The eagerly anticipated fiscal expansion planned for the coming years is expected to provide only limited and delayed momentum, leading multiple institutes to cut their growth forecasts for 2026 and 2027.

Forecasts Downgraded Across the Board

Three major economic institutes—Ifo, Kiel, and RWI—released forecasts on Thursday that paint a picture of persistently weak underlying conditions for Europe’s largest economy.

Institute 2025 GDP Growth (Current Forecast) 2026 GDP Growth (Previous vs. Current) 2027 GDP Growth (Current Forecast)
Ifo Institute 0.1% (Down from 0.2%) 0.8% (Cut by 0.5 ppt) 1.1% (Cut by 0.5 ppt)
Kiel Institute 0.1% (Following 2 years of contraction) 1.0% (Down from 1.3%) 1.3% (Slightly up from 1.2%)
RWI Institute 0.1% (Down from 0.2%) 1.0% (Down from 1.1%) 1.4% (Unchanged)

For the current year, all three institutes expect growth to hover at a barely perceptible 0.1%. The expected stronger headline growth rates of 1.0% to 1.3% in 2026 and 2027, driven partially by government stimulus and more working days, are widely seen as masking a persistent lack of self-sustaining momentum.

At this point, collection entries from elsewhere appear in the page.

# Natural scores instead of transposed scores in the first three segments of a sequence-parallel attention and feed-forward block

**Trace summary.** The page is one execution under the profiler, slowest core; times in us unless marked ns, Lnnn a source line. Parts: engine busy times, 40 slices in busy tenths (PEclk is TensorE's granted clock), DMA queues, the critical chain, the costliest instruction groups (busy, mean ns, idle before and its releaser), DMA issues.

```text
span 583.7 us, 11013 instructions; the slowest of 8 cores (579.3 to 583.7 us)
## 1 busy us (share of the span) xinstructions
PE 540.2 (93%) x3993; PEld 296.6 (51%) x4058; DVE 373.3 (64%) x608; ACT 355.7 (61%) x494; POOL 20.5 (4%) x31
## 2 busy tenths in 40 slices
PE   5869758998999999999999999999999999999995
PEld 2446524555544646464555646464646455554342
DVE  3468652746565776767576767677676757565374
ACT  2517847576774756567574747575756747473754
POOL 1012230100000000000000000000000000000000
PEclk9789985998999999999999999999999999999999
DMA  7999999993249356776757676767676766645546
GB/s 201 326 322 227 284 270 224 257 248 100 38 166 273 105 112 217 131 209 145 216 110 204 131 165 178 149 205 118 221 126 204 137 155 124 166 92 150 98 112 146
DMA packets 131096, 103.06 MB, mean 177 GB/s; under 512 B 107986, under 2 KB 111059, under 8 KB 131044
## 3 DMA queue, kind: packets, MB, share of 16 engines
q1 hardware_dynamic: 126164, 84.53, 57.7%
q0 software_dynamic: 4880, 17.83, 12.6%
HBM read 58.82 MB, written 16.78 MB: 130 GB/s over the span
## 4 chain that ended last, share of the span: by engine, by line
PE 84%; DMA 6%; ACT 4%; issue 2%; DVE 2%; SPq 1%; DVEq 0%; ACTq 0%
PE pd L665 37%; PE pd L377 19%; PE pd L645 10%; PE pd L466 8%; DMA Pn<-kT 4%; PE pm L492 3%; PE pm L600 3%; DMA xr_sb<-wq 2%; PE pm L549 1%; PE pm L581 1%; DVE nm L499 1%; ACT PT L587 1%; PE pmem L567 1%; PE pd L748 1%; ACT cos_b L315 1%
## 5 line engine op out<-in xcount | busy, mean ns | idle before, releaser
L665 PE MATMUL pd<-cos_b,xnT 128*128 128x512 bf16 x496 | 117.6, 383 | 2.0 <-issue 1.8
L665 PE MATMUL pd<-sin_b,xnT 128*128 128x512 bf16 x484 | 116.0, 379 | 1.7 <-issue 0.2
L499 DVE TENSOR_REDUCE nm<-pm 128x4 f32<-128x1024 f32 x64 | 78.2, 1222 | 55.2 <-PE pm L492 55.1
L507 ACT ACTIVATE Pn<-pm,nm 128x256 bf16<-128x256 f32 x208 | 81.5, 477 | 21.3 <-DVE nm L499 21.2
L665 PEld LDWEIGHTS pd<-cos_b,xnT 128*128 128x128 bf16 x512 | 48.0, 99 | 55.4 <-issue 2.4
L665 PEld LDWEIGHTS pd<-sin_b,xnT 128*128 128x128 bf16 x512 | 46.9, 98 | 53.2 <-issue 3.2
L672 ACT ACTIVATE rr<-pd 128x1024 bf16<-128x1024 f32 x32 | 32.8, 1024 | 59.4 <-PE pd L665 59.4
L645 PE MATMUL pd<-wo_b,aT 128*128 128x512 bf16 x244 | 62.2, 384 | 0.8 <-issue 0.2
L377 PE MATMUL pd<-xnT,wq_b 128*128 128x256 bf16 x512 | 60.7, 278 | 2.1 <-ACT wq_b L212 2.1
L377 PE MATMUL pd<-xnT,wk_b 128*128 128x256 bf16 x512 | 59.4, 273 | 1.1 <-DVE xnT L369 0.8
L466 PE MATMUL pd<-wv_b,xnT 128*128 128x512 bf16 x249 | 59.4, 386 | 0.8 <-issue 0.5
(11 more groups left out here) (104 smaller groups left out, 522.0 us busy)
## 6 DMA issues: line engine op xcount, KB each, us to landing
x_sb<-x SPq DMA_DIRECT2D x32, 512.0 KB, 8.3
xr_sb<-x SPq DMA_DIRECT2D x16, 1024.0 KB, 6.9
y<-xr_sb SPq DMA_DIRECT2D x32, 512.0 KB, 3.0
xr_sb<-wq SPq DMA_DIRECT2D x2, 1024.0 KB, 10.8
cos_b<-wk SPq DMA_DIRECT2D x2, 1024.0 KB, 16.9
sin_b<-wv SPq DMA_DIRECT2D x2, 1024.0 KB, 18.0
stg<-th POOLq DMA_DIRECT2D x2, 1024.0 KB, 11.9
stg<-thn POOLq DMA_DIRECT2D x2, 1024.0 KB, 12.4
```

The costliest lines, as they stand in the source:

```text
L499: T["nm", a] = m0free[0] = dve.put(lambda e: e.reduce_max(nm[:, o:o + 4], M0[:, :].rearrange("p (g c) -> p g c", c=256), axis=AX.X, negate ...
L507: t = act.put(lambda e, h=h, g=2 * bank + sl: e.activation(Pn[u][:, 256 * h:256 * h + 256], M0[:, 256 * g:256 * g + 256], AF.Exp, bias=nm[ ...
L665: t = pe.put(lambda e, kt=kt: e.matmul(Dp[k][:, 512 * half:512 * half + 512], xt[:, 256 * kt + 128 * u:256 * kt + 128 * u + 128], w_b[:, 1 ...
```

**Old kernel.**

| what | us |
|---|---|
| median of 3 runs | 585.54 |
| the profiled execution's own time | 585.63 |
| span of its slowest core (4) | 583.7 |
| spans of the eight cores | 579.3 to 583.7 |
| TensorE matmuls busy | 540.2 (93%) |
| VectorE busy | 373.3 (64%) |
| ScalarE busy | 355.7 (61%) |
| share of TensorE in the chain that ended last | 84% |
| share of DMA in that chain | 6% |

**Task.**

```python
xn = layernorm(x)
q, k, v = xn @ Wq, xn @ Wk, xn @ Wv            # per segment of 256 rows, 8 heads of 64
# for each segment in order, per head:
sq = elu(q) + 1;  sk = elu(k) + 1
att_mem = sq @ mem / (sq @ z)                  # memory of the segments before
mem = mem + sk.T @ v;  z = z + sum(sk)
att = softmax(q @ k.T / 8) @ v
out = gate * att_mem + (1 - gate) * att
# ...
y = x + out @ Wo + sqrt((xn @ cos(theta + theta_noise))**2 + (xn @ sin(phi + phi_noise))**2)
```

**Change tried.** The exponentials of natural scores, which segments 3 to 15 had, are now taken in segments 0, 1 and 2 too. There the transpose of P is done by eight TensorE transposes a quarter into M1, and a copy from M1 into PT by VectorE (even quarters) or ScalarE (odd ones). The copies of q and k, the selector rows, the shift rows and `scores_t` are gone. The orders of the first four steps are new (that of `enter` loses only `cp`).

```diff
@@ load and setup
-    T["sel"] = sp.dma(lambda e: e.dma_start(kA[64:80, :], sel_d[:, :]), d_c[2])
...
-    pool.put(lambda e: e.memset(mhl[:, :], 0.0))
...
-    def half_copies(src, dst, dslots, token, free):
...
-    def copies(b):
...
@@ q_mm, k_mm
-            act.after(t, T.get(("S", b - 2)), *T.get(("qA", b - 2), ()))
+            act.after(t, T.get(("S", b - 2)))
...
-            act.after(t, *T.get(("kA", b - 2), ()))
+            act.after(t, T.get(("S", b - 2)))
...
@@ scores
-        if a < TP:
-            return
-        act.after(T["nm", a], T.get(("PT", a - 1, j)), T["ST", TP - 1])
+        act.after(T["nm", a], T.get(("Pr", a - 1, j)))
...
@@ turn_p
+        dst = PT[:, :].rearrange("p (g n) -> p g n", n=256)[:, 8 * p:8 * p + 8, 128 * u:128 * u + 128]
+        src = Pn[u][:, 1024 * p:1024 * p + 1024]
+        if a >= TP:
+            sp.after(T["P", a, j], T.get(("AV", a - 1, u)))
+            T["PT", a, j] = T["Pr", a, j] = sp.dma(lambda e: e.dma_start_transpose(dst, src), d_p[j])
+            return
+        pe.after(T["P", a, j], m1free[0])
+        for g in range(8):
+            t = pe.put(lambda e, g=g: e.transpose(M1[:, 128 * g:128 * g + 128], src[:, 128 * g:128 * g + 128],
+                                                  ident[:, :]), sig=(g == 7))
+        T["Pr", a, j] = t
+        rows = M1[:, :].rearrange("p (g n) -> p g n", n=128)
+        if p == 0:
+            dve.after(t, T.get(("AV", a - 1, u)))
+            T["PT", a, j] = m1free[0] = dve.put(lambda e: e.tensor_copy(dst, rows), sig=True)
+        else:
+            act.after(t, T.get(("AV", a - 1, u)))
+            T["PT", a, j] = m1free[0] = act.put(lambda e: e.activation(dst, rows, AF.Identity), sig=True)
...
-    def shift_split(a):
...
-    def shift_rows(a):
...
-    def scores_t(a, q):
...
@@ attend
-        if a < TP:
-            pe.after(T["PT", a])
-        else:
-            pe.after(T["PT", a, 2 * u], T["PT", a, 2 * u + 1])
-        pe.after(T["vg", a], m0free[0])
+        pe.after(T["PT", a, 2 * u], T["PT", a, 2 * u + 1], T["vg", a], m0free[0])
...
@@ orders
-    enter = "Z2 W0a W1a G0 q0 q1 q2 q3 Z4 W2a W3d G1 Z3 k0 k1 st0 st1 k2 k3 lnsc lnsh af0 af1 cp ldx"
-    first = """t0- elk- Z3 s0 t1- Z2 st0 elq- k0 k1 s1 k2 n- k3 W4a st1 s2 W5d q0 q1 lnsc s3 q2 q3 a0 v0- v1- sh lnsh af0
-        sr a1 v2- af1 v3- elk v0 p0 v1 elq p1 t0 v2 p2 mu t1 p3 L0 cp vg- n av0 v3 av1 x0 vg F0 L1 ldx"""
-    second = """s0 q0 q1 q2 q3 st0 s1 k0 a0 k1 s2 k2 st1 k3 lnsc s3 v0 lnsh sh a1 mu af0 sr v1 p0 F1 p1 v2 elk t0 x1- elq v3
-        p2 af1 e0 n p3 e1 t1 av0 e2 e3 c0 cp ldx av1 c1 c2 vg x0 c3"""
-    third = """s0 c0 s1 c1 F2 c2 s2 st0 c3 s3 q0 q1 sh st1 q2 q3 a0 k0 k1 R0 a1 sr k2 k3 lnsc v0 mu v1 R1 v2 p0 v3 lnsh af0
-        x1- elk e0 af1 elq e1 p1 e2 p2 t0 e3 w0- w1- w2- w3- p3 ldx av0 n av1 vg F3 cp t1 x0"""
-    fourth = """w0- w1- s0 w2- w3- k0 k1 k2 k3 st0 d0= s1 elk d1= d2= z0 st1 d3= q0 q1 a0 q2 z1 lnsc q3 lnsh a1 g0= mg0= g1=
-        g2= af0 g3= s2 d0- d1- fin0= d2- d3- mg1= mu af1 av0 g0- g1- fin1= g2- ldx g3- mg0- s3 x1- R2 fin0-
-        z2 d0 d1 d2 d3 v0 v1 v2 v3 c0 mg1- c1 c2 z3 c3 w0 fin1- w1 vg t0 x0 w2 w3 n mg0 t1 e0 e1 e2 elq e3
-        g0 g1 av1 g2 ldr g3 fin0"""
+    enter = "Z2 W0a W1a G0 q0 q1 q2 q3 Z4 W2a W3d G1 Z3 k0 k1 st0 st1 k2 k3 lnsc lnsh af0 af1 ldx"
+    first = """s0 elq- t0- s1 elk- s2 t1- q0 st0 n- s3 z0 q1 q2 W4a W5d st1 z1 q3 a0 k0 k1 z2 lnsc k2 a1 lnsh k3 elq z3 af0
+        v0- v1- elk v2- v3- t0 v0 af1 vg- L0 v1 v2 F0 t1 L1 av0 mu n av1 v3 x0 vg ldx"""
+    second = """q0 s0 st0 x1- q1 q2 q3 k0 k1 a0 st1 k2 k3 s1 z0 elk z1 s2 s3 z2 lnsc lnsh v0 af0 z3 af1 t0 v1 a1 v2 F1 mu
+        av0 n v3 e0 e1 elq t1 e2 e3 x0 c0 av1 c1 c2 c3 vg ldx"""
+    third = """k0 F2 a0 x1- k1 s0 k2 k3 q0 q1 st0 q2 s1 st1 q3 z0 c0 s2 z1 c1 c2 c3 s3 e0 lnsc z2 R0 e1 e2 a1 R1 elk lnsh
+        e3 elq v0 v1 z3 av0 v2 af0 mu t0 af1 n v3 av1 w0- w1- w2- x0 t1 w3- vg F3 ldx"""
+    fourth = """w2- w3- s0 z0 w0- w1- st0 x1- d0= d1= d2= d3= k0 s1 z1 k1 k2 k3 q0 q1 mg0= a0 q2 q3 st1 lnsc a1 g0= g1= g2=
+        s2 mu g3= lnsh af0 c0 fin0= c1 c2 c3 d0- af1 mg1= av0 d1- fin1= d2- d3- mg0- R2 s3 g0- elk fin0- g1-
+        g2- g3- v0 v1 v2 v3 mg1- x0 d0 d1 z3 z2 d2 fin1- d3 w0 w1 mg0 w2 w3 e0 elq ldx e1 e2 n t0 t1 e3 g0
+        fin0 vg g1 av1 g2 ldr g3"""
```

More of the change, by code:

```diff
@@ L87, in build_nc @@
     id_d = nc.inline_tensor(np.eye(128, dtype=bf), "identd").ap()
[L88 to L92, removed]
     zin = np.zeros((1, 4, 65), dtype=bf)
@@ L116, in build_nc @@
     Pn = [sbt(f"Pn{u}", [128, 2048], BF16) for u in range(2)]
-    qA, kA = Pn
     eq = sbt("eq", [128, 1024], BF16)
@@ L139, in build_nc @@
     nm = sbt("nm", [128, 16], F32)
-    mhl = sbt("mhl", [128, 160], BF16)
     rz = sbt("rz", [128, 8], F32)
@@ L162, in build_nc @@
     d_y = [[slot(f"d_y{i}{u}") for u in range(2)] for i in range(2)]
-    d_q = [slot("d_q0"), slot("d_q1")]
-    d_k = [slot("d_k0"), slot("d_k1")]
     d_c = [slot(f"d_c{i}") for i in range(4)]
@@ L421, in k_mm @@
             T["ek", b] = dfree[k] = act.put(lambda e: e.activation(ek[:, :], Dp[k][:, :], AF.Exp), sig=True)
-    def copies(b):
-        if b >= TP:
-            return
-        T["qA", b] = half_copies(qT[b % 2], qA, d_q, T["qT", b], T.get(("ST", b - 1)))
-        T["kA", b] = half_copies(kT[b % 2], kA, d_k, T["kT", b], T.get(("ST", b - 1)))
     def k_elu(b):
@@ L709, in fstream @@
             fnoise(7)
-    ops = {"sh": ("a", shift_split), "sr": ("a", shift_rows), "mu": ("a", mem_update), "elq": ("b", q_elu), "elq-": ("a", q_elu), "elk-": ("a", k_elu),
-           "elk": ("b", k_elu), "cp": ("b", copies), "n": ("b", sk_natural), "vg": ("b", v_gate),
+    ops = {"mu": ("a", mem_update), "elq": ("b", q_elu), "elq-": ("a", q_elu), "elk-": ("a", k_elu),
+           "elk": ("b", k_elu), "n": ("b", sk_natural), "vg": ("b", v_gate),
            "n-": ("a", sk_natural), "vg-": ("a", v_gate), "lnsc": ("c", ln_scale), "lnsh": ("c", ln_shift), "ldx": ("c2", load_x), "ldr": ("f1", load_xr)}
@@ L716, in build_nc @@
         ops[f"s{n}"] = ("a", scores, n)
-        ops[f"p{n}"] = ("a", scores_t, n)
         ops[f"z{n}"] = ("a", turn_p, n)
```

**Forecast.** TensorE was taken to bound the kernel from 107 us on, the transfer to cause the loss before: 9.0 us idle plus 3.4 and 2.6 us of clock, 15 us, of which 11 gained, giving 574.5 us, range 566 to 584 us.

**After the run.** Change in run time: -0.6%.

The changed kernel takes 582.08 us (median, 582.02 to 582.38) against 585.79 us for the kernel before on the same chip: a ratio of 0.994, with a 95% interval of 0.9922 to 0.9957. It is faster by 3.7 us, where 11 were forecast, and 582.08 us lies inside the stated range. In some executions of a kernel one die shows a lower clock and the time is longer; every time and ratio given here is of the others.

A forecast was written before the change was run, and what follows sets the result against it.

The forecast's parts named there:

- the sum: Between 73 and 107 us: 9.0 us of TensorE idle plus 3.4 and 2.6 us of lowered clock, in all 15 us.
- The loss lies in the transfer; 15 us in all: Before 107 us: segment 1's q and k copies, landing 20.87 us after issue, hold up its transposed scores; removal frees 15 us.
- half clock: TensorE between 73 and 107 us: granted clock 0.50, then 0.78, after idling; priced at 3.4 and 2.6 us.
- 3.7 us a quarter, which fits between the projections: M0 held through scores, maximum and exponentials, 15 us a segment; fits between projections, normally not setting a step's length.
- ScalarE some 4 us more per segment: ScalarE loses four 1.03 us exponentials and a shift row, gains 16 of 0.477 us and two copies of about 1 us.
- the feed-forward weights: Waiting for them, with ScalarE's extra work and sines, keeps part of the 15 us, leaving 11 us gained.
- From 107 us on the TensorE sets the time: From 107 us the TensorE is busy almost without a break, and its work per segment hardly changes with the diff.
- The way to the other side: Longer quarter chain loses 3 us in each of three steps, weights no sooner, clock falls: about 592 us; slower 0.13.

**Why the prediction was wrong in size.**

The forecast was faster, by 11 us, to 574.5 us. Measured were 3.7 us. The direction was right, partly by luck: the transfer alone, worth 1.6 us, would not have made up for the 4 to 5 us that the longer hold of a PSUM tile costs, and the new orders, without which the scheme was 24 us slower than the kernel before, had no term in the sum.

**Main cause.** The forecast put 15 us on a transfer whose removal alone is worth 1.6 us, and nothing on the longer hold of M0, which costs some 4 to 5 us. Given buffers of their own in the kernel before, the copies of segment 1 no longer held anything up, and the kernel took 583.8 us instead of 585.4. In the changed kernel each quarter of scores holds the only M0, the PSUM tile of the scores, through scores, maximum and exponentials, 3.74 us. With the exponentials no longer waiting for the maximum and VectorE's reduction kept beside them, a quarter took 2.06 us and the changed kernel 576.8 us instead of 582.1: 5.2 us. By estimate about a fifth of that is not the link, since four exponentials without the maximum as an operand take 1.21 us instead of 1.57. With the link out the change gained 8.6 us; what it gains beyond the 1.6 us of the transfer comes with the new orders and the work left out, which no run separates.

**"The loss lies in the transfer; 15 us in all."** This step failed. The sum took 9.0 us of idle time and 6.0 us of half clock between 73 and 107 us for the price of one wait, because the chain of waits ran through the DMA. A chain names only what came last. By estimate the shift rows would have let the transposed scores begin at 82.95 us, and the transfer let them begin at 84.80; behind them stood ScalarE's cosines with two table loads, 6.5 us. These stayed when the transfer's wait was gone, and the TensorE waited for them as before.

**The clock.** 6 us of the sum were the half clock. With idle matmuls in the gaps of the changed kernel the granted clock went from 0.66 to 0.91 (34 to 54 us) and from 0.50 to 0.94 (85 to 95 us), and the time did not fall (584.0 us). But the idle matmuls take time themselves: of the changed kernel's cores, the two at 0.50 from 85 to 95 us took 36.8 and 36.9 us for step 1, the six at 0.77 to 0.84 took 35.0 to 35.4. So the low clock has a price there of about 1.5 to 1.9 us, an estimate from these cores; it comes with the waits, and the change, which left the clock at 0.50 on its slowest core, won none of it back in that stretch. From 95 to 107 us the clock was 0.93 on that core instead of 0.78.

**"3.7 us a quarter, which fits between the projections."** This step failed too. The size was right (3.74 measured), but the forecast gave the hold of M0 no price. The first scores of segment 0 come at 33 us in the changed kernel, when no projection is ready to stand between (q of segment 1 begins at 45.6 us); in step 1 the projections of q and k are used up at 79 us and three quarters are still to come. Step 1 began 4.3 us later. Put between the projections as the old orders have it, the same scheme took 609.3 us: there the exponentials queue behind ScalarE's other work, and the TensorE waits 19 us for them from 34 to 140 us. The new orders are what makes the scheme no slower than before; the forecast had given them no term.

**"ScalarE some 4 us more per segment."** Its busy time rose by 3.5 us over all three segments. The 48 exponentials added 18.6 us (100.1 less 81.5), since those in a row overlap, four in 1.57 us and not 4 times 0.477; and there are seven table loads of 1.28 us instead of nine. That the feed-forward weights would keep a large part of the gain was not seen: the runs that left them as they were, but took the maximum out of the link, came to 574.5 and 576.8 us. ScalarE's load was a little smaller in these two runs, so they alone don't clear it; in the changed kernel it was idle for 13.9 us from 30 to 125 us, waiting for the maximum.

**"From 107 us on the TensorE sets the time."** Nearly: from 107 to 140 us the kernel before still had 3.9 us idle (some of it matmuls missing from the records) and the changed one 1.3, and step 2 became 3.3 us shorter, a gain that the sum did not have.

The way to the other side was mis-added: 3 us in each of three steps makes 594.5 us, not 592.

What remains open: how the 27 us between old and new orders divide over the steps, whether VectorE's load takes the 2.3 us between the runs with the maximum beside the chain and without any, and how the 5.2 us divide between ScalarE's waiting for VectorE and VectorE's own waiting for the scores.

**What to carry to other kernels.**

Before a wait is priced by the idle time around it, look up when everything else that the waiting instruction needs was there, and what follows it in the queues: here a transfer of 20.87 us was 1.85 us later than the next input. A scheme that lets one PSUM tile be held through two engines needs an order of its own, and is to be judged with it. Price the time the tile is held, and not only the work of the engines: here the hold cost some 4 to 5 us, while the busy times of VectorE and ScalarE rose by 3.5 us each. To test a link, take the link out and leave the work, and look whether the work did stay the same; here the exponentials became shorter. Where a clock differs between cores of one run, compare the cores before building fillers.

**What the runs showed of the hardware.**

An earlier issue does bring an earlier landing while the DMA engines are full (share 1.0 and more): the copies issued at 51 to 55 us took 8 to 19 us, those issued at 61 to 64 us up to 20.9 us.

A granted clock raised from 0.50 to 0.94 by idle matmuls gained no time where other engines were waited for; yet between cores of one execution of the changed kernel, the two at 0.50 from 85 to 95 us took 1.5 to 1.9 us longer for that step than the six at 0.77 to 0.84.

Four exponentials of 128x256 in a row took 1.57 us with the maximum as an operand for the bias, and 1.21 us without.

As the Kiel Institute warned, “A self-sustaining upswing is still not in sight.”

Headwinds: Tariffs, Red Tape, and Delayed Stimulus

The slow pace of recovery is being attributed to a combination of persistent structural problems and external geopolitical pressures. U.S. tariffs continue to have a noticeable and damaging effect on Germany’s critical export industry. The Ifo Institute estimates that higher tariffs will dampen GDP growth by 0.3 percentage points in 2025 and a more significant 0.6 percentage points in 2026. This pressure compounds structural weaknesses and forces manufacturers to adapt in a volatile global trade environment.

The head of forecasts at Ifo, Timo Wollmershaeuser, pointed to deep-seated issues that are hindering adaptation. He stated, “The German economy is adapting only slowly and at great expense to the structural shift through innovation and new business models.”

He specifically noted that companies, particularly start-ups, are being severely constrained by excessive red tape and outdated infrastructure.

A key source of disappointment is the slow rollout of planned public investments. The hoped-for stimulus from the €500 billion special fund for infrastructure and climate neutrality is “still failing to materialize,” according to the RWI Institute. RWI Chief Economist Torsten Schmidt cautioned: “The later they arrive and the more fundamental reforms fail to materialise, the greater the damage to the German economy.”

The slow pace of public investment is failing to offset weak demand and falling private investment.

Widening Deficit and Labor Constraints

The expected increase in public spending, though delayed, will come at a cost to the government’s balance sheet. The Kiel Institute projects Germany’s general government budget deficit will widen significantly, climbing from 2.4% of GDP in 2025 to 4.0% in 2027.

Regarding the labor market, a gradual recovery is expected as activity picks up, with the unemployment rate projected to fall from 6.3% this year to 5.9% in 2027. However, this recovery will be immediately constrained by long-term structural issues.

The report warns that larger employment gains will increasingly be limited by a demographic shortage of workers, a major hurdle for the economy’s potential growth.